9.10.2005

RP, Part II

"In regard to the Lord's Supper, I confess that it is an evidence of our union with Christ, since he not only died once and rose again for us, but also truly feeds and nourishes as by his own flesh and blood, so that we are one with him, and his life is common to us. For though he is in heaven for a short while till he come to judge the world, I believe that he, through the secret and incomprehensible agency of his Spirit, gives life to our souls by the substance of his body and blood."

John Calvin, from Brief Form of a Confession of Faith

1 Comments:

Blogger Peter said...

I enjoy the high view of Holy Communion in your post and of the quote below:

"I confess that our weakness requires that sacraments be added to the preaching of the word, as seals by which the promises of God are sealed on our hearts,"

Of course I dissent from the following:

"The five sacraments imagined by the Papists, and first coined in their own brain, I repudiate."

"I detest as intolerable sacrilege the execrable abomination of the Mass, useful for no one purpose but to overturn whatever Christ has left us, both in that it is said to be a sacrifice for the living and the dead, and also in all the other things which are diametrically opposed to the purity of the sacrament of the Lord's Supper."

I thought you would enjoy the famous excerpt from a Flannery O'Conner letter regarding the Real Presence, relating her experience at the house of some acquaintances:

"Well, toward morning the conversation turned on the Eucharist, which I, being the Catholic, was obviously supposed to defend. Mrs. Broadwater said when she was a child and received the host, she thought of it as the Holy Ghost, He being the most portable person of the Trinity; now she thought of it as a symbol and implied that it was a pretty good one.
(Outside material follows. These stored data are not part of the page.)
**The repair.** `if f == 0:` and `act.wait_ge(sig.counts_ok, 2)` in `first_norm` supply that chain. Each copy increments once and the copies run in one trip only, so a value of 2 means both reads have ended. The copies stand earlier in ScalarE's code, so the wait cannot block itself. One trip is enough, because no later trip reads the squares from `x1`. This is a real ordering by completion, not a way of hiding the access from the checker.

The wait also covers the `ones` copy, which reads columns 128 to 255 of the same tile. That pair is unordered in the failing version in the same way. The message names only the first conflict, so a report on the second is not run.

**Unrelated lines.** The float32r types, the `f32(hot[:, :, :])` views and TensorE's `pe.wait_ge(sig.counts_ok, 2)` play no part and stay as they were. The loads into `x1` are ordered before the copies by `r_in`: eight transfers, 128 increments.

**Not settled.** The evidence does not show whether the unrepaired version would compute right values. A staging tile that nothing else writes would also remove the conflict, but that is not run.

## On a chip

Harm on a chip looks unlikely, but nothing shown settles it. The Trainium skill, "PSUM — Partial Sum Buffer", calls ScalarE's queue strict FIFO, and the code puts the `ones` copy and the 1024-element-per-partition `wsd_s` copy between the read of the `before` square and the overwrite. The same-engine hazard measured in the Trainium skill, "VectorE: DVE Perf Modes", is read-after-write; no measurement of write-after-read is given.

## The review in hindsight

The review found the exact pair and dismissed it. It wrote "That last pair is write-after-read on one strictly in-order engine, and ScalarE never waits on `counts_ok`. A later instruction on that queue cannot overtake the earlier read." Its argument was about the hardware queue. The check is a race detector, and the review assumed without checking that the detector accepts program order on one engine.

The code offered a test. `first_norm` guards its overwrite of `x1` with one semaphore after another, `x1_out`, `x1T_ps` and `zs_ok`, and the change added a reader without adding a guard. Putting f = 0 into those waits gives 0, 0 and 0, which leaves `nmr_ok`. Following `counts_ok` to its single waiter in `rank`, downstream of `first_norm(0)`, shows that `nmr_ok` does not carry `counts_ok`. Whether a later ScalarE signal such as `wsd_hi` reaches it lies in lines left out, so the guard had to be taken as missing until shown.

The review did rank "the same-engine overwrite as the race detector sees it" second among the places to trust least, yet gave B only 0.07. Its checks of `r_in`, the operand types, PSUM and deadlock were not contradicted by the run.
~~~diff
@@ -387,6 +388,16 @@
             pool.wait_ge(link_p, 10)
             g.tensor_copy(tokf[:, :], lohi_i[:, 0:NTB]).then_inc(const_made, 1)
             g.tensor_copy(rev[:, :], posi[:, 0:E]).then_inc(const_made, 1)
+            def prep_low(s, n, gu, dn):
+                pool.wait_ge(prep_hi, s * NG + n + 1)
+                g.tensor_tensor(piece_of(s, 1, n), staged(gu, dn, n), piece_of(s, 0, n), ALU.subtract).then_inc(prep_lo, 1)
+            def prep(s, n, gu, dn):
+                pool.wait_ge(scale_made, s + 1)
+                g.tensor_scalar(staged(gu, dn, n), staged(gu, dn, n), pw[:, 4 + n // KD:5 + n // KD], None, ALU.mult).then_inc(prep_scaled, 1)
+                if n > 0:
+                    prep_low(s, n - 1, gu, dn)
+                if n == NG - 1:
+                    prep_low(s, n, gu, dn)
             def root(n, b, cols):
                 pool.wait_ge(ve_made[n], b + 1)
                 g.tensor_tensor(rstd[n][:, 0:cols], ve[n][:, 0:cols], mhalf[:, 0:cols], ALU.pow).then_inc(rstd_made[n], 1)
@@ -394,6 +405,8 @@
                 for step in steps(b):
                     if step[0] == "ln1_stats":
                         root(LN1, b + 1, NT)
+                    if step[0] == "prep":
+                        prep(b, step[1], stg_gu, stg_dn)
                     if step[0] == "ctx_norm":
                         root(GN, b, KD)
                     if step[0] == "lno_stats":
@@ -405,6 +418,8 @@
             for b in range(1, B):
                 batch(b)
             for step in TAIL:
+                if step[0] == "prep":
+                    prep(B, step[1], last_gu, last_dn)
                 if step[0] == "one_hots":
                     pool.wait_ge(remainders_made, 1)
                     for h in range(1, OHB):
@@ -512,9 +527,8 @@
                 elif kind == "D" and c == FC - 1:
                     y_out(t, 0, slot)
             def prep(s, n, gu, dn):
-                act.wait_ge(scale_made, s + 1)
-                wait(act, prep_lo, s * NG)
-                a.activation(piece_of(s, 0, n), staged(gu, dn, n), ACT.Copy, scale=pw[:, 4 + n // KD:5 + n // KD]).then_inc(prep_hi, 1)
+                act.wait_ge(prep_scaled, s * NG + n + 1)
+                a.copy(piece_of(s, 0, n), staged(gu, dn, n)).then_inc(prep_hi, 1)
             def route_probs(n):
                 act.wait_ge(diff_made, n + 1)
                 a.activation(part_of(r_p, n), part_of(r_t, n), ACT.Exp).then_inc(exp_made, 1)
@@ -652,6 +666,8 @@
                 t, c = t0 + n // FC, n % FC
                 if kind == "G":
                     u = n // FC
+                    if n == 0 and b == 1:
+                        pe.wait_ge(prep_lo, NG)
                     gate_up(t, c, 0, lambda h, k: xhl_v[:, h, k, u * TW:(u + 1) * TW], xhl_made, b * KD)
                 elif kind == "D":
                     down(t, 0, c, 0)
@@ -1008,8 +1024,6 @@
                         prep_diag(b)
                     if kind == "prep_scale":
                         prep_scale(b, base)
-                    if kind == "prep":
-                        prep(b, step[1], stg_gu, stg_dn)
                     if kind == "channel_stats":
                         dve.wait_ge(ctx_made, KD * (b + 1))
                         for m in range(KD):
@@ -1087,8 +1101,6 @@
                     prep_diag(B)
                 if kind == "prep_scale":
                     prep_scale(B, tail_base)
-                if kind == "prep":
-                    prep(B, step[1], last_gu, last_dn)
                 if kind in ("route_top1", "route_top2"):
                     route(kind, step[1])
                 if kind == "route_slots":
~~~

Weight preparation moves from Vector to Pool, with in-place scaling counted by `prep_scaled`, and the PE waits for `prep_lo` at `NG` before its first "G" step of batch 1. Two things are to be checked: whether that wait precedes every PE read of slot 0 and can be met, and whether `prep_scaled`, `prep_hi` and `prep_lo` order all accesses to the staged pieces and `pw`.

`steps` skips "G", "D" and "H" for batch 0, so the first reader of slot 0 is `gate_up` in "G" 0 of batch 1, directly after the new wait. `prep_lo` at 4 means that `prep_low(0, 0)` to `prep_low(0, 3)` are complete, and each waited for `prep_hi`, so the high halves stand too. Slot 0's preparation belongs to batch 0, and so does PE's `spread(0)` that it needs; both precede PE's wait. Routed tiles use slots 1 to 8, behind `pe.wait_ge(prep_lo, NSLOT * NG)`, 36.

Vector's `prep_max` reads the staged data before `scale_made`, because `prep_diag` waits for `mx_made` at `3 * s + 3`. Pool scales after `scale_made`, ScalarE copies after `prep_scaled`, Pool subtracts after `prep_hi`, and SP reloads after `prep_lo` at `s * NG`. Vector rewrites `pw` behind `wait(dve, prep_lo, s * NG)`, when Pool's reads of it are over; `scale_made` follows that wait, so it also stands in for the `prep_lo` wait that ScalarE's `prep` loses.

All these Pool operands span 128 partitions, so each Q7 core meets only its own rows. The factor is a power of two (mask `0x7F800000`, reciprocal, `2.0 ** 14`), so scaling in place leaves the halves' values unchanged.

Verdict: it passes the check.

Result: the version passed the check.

I then said, in a very shaky voice, Well, if it's a symbol, to hell with it.

That was all the defense I was capable of but I realize now that this is all I will ever be able to say about it, outside of a story, except that it is the center of existence for me; all the rest of life is expendable."

Of course I love O'Conners classic line, but also thought Mrs. Broadwater's understanding of the Eucharist as "the Holy Ghost, He being the most portable person of the Trinity" was pretty funny and related in a tangential way.